COOPERATIVE EXTENSION
Washington State University

WSU/ Snohomish County Cooperative Extension
600 - 128th St. SE
Everett, WA. 98208

HEALTH TALK...

Volume 11 Issue 10                       February 1999


Nutrition News ...

Be Sensible About Salt

It is naturally present in foods. It is added to canned, packaged, and frozen foods to flavor and preserve them. We add it during cooking. We sprinkle it on our meal at the table. It makes food taste good. It is good for us--in limited amounts.

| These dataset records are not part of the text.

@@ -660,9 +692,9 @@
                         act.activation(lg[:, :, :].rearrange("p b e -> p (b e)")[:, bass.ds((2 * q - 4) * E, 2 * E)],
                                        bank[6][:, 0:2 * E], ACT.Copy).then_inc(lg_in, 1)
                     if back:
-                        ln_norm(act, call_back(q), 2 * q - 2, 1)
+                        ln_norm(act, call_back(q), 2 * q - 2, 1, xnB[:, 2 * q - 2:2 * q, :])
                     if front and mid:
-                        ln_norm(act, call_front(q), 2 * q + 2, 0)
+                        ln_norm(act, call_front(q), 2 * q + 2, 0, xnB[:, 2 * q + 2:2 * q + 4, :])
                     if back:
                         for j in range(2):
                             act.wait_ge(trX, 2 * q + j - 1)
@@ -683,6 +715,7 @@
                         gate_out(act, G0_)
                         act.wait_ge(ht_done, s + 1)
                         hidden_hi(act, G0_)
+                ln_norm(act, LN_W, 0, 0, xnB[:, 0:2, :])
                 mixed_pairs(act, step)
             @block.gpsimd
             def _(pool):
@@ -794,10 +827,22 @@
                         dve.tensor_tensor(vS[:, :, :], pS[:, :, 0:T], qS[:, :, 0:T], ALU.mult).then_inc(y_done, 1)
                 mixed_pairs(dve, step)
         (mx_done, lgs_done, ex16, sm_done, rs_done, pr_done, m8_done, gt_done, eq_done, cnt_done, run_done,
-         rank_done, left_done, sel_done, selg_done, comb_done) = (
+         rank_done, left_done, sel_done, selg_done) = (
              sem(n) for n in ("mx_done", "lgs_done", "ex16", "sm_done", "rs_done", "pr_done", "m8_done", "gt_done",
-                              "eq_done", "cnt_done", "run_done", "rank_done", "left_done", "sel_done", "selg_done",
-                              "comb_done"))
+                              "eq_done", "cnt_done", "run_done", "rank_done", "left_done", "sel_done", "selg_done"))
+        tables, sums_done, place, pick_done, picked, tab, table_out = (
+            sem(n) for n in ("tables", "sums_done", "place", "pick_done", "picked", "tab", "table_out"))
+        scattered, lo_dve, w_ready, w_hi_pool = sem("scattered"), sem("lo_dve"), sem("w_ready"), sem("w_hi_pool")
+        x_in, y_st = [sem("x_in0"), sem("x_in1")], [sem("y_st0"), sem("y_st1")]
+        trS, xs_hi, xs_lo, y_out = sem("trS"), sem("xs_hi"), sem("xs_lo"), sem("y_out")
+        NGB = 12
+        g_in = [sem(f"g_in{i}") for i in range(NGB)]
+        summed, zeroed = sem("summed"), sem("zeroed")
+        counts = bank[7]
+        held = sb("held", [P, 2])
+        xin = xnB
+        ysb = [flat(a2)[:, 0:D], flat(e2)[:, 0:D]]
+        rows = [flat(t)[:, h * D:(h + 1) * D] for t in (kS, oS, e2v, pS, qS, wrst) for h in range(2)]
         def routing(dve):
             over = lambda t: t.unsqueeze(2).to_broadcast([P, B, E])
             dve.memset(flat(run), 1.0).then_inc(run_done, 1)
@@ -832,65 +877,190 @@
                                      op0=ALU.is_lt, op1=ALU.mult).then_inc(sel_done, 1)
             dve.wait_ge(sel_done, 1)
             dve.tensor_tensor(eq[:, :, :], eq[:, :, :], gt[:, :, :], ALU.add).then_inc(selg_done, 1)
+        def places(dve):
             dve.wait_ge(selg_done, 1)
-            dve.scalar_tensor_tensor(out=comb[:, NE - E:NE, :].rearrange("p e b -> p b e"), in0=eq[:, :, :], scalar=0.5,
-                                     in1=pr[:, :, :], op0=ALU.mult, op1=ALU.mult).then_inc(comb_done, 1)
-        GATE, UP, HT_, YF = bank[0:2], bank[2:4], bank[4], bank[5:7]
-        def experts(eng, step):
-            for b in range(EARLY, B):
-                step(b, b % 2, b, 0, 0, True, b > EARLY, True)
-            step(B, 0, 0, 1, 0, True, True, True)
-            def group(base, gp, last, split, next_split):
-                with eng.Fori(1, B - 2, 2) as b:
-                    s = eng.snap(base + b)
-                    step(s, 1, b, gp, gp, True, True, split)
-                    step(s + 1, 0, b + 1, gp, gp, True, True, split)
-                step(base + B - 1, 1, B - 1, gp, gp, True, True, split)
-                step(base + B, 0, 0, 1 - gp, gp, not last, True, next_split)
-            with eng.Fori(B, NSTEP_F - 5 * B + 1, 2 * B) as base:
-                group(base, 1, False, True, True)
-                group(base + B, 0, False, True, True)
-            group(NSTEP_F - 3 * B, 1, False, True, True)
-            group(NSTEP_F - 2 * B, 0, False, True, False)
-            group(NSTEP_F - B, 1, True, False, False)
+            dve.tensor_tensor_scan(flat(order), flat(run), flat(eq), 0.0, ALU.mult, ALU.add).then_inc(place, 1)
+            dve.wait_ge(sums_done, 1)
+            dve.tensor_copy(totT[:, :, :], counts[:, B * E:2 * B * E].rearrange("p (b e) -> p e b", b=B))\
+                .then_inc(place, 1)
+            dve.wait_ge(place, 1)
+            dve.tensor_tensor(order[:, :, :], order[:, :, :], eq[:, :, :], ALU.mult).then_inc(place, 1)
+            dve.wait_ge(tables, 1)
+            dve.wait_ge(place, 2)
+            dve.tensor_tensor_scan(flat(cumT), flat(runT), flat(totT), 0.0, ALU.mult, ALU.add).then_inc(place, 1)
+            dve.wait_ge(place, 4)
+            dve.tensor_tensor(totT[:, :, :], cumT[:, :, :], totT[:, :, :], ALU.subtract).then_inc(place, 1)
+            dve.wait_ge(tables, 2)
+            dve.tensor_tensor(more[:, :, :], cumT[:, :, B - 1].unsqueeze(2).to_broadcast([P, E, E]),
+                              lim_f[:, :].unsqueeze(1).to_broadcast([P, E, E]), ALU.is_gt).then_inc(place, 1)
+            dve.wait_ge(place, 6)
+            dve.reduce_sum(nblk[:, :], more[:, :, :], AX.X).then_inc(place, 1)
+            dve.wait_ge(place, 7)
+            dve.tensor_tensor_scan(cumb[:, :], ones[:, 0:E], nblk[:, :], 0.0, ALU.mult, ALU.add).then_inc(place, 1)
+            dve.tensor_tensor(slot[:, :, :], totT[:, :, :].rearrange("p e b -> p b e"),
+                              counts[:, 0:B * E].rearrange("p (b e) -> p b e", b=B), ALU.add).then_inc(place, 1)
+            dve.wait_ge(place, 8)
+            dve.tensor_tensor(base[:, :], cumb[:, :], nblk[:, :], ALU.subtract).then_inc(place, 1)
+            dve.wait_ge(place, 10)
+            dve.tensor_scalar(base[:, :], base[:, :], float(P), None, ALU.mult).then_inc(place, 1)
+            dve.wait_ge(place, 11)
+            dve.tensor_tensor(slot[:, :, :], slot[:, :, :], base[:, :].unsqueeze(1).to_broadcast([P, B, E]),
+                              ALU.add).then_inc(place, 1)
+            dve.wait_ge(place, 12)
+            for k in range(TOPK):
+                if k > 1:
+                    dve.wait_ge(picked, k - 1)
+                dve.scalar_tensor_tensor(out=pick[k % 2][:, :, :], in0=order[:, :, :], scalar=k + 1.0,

Salt is a necessary part of life, not only because it flavors and protects foods. Our bodies need sodium, which is present in salt, because it helps to maintain blood volume, regulate water balance, transmit nerve impulses and perform other vital functions.

But many people consume far too much of it. Salt consists of 40 percent sodium and 60 percent chloride. One teaspoon of salt has 2 grams of sodium. The Food and Nutrition Board of the National Academy of Sciences believes that an adequate and safe level of sodium each day is 1.1 to 3.3 grams per day. Americans consume between 2.3 and 6.9 grams daily.

High Blood Pressure

Older people in particular should be cautious about using too much salt. The main reason for caution is that overuse of sodium is one factor that is associated with high blood pressure (HBP).

Restricting the amount of sodium in the diet helps to lower HBP in many individuals who already have the disease.

How to Cut Back

First, learn which foods in general contain less sodium. Fresh foods usually have less than processed ones. Fresh meats, for example, are lower in sodium than processed ones such as lunch meats, bacon, hot dogs, sausage, and ham, all of which have sodium added to flavor and preserve them.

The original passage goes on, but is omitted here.